Trois Camerounais ont été condamnés en première instance à cinq ans de prison ferme pour homosexualité par le tribunal d’Ekounou (Yaoundé). Les trois hommes devront également s’acquitter d’une amende de 200 000 FCFA (300 euros), a appris l’AFP, mercredi 23 novembre, auprès de leur avocat. Ces cinq ans de prison sont la peine maximale prévue par la législation camerounaise, qui interdit les pratiques homosexuelles, à l’instar de la majorité des pays du continent africain. L’avocat a fait appel de la décision.
D’après la police, les trois hommes avaient été surpris alors qu’ils avaient des rapports sexuels à bord d’un véhicule dans le quartier Essos, à Yaoundé, en juillet 2011, et avaient été inculpés de « faits d’homosexualité ». Deux des prévenus sont incarcérés depuis, alors que le troisième avait bénéficié d’une mesure de liberté provisoire. L’avocat des trois hommes soutient que l’attitude et les commentaires du juge tout au long des débats ont laissé transparaître qu’il était « homophobe ».

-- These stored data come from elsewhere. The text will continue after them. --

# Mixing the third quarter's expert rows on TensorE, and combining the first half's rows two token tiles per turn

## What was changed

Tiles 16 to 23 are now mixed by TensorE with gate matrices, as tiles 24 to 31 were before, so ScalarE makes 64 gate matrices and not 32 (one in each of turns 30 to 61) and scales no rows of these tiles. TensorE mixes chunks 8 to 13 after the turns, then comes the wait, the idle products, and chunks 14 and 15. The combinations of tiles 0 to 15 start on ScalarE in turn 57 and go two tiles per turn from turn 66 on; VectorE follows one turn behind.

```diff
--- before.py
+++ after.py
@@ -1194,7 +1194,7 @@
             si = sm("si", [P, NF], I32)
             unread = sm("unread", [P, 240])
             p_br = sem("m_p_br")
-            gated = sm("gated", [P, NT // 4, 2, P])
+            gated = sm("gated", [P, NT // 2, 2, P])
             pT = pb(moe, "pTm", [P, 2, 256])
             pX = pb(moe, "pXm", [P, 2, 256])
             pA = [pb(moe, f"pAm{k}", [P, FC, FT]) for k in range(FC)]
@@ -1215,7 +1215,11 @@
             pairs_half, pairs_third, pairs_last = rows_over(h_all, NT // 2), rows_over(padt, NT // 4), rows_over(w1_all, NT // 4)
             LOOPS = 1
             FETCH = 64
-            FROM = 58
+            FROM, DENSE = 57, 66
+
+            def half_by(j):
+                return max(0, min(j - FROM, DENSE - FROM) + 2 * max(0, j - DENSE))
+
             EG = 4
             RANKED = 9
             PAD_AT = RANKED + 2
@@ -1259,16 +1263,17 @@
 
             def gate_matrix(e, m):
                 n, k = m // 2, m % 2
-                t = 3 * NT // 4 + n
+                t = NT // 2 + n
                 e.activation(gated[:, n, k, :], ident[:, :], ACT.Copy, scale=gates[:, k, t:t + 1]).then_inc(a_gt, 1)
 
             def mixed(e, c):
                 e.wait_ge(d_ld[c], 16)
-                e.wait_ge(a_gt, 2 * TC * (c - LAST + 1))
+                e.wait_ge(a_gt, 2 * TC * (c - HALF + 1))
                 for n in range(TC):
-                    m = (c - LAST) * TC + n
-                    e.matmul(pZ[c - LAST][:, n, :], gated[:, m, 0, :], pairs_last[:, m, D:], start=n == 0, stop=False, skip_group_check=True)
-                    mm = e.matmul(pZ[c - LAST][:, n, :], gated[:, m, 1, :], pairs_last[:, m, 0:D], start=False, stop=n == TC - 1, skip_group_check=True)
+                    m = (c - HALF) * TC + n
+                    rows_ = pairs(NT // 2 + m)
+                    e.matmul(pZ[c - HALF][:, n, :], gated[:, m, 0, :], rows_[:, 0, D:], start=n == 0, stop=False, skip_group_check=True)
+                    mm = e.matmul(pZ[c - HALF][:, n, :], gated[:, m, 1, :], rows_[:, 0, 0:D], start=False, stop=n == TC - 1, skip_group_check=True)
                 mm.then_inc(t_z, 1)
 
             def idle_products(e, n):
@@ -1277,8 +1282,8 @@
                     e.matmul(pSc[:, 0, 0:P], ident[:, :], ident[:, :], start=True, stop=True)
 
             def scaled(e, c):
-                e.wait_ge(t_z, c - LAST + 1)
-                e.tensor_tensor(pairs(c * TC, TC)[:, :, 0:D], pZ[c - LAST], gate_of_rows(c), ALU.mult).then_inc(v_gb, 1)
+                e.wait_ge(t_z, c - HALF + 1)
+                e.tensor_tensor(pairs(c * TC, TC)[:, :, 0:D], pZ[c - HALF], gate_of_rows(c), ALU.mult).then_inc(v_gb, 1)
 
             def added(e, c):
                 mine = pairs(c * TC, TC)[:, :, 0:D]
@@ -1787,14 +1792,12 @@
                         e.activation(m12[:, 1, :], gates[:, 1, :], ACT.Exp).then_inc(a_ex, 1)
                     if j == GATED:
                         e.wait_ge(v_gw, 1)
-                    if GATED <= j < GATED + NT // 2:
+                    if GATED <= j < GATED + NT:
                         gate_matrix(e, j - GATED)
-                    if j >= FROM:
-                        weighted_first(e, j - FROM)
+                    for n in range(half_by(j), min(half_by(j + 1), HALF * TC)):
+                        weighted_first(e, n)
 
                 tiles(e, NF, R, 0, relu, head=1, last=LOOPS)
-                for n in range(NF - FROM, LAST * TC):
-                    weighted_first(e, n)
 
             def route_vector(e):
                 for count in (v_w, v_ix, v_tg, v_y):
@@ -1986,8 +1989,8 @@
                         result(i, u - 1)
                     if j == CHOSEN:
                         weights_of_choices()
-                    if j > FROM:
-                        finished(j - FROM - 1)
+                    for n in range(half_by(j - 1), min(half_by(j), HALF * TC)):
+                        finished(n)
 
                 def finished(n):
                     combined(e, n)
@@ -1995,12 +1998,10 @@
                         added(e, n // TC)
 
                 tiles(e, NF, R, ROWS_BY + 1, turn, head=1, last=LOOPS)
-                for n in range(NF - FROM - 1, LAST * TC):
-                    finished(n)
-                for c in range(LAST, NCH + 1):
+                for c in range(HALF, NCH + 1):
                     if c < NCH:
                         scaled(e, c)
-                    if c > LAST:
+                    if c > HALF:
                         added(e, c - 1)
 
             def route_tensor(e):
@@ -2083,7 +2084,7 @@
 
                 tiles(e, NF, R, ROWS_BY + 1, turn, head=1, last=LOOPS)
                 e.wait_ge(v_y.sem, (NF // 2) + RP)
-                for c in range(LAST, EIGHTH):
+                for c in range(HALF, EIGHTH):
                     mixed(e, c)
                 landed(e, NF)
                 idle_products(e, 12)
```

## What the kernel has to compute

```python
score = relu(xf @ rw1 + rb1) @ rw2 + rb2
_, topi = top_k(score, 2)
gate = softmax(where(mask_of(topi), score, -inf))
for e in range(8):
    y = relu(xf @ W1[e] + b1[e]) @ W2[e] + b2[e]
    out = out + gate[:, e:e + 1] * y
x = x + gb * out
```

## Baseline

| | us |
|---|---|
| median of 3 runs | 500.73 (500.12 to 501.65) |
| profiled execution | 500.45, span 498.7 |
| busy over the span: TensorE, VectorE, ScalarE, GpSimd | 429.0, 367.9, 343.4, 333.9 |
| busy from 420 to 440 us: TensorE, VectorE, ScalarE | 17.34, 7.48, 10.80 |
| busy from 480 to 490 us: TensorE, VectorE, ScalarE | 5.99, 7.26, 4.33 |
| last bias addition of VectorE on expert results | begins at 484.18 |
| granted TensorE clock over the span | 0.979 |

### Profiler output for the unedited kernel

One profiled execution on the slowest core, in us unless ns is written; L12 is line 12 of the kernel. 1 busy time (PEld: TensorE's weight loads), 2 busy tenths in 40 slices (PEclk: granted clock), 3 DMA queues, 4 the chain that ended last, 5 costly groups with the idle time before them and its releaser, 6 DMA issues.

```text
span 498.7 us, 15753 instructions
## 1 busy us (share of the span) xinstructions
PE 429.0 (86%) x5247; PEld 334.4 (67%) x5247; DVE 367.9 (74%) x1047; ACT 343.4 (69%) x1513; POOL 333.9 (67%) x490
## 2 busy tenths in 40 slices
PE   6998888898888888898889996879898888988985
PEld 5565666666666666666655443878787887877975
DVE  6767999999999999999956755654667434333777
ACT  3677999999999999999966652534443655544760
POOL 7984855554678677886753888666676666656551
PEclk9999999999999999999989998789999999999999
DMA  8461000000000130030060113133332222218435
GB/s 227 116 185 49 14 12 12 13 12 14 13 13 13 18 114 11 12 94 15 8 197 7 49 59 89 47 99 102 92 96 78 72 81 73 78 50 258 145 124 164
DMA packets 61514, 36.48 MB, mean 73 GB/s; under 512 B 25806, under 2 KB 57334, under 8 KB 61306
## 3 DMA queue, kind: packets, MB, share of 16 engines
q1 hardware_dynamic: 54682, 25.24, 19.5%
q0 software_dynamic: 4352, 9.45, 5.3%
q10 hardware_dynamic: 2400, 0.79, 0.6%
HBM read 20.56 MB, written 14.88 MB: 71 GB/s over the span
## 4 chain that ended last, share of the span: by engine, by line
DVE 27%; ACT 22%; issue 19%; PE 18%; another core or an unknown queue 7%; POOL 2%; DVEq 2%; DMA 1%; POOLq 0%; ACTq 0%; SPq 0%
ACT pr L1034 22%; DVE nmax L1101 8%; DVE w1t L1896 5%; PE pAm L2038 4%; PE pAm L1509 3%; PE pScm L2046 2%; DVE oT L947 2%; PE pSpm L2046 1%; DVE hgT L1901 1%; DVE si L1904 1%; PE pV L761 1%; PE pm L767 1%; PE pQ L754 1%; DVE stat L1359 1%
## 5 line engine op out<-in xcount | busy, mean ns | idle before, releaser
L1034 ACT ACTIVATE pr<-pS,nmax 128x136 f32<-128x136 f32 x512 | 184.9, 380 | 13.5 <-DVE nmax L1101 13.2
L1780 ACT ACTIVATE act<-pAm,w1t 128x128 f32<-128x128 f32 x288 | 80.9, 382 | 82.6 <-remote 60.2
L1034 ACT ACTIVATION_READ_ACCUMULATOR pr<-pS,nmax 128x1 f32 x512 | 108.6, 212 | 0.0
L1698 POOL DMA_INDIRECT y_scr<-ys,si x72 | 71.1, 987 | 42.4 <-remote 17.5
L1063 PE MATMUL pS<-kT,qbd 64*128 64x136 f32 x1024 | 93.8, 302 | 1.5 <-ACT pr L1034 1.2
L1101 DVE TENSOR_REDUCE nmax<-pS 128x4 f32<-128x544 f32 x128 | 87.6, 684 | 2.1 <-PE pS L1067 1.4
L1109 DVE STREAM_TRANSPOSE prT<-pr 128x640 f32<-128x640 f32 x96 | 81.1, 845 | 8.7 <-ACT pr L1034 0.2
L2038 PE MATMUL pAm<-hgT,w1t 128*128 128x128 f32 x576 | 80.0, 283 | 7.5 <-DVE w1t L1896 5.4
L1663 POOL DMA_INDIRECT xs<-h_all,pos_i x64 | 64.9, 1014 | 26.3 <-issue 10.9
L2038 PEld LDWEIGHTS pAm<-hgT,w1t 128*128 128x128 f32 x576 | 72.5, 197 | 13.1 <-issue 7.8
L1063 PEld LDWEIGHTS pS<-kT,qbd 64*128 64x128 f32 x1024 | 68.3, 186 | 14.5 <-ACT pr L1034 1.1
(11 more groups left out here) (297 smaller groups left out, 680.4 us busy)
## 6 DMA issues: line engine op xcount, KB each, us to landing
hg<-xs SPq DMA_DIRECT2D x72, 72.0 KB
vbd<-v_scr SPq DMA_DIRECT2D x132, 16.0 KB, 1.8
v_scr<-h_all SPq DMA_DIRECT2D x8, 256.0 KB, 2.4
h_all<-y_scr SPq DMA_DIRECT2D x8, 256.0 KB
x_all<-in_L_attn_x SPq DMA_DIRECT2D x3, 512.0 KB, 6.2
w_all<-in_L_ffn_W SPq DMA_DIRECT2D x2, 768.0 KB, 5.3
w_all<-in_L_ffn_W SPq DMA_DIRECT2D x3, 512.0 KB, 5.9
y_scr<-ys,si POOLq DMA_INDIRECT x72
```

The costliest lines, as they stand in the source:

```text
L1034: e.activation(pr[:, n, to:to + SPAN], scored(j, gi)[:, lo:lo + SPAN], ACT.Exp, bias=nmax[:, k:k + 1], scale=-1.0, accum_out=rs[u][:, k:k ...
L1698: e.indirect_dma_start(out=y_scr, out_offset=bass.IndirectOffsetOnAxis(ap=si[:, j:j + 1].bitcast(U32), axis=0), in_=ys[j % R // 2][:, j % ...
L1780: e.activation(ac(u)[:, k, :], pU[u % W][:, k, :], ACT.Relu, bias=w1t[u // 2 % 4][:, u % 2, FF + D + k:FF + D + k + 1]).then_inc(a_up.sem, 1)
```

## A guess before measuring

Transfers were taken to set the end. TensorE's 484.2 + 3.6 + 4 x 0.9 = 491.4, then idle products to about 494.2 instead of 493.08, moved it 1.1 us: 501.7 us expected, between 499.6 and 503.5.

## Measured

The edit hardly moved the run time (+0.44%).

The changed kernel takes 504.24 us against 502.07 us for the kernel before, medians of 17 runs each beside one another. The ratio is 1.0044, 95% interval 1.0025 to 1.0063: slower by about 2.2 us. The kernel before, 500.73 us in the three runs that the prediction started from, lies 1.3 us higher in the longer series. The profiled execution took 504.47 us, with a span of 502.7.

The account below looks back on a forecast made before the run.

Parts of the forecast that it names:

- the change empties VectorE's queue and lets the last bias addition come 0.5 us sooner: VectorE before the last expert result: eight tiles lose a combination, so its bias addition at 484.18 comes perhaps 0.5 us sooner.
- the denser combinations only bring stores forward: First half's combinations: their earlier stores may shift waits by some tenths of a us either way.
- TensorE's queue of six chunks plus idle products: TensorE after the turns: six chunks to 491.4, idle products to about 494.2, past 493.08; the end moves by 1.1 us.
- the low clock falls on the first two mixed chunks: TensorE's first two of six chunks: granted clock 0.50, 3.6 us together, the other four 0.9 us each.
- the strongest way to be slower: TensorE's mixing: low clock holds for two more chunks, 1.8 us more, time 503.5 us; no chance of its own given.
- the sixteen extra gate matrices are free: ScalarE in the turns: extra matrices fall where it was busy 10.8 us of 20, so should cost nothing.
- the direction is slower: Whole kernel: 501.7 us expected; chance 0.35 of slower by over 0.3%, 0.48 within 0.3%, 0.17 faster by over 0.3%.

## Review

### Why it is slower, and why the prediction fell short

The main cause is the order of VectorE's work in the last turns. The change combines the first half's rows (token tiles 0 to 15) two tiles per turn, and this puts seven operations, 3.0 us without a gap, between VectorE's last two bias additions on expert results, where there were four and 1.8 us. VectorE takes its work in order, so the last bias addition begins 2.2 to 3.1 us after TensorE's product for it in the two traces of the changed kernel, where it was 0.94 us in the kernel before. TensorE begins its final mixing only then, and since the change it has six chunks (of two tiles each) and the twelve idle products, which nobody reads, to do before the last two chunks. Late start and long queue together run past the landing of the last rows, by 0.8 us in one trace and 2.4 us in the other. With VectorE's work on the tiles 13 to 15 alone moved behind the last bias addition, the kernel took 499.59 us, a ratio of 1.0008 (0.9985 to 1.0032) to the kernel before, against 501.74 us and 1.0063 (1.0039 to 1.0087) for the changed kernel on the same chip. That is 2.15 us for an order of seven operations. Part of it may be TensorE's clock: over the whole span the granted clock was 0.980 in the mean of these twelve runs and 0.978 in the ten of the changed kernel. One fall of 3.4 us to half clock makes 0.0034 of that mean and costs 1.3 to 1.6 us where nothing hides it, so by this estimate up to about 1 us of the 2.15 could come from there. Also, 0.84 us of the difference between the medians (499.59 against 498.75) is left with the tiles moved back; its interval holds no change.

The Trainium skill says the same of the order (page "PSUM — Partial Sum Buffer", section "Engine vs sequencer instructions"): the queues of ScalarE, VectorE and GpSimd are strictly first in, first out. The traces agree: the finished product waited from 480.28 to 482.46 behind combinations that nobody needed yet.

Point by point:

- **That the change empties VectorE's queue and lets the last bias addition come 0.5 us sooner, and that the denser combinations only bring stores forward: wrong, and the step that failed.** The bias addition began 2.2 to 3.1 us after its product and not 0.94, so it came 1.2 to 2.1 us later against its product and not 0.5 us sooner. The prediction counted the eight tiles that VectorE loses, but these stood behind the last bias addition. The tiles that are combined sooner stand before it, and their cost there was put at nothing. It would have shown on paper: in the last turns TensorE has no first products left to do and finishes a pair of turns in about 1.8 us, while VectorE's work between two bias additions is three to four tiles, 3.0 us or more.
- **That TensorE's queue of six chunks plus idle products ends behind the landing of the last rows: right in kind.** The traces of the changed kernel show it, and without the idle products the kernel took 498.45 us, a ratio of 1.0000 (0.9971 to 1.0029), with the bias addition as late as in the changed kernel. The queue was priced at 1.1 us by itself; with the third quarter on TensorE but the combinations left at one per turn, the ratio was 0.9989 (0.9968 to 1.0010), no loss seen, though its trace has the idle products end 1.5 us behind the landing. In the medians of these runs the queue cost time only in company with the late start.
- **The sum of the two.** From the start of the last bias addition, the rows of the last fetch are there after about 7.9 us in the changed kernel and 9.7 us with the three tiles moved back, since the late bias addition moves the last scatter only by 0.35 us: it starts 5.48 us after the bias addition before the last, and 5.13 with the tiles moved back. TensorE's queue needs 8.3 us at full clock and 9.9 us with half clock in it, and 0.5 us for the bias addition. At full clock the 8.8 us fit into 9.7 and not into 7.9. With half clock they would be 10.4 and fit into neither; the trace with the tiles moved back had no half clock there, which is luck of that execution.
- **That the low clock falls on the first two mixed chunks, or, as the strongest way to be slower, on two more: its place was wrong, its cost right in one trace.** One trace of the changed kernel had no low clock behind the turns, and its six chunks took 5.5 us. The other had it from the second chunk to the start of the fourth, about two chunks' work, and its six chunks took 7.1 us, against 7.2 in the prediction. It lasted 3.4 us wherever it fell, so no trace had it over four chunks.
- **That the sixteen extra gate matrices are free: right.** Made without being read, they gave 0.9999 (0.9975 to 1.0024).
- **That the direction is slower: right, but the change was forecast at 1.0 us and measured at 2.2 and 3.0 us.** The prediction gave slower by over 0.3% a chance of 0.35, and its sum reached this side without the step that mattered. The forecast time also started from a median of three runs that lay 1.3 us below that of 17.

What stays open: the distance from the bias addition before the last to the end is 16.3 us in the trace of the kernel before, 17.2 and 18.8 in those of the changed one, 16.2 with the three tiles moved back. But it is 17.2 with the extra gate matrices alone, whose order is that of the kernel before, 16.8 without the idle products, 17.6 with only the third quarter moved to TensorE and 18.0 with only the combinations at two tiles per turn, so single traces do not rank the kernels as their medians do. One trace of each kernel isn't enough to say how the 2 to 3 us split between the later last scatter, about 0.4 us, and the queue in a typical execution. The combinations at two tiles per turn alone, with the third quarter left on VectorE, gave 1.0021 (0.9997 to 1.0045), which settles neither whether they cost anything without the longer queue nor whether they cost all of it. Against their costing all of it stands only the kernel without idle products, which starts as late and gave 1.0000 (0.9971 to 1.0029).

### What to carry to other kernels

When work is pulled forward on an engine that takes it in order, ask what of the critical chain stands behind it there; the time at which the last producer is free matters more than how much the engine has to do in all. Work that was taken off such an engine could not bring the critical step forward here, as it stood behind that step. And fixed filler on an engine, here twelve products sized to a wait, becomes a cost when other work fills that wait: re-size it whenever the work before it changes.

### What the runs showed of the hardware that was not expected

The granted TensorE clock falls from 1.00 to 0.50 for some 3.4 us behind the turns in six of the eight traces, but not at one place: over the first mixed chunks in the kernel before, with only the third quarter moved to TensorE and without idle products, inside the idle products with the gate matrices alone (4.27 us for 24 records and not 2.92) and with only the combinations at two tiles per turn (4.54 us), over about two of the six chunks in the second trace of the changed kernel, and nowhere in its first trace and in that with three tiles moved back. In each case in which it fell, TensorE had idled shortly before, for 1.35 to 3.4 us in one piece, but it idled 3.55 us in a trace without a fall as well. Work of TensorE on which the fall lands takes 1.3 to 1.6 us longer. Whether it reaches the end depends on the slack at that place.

« C’est un scandale », s’est insurgée Me Alice Nkom, présidente de l’Association pour la défense des droits des homosexuels (Adefho) en réaction à cette condamnation. « Ce n’est pas digne d’une justice moderne au service de la démocratie dans un pays comme le Cameroun (...) [ni] d’un pays qui parlerait de droits de l’homme ». L’avocate a aussi critiqué le juge en se référant au président de la République camerounais, Paul Biya : « Je ne peux pas imaginer que ce soit un message envoyé aux homosexuels. [Le] président de la République continue à dire que [l’homosexualité] relève de la vie privée. Pour moi, ce juge n’est pas représentatif de la position du Cameroun. »
TENDANCE À LA SÉVÉRITÉ
Le président du Rassemblement de la jeunesse camerounaise (RJC) se dit pour sa part « très content » et milite pour plus d’arrestations. « Les Occidentaux veulent nous imposer les excroissances de leurs civilisations. Nous n’en voulons pas (...). Nous avons d’ailleurs engagé une lutte contre les homosexuels. »
En août 2010, l’ONG américaine Human Rights Watch (HRW) et l’ONG camerounaise Alternatives-Cameroun avaient déjà demandé la dépénalisation des pratiques homosexuelles au Cameroun, invoquant les recommandations du comité des droits de l’homme des Nations unies, selon lequel la criminalisation de l’homosexualité « viole les droits à la vie privée et à la liberté de ne pas être discriminé ».
Le 26 août, quatre autres Camerounais ont été écroués après avoir été inculpés d’homosexualité. L’instruction de leur affaire est en cours. Trente-huit des cinquante-trois Etats africains ont des lois qui pénalisent l’homosexualité. Et la tendance est à la sévérité, comme au Burundi, qui a créé en 2009 une peine de prison pour punir les relations entre partenaires du même sexe.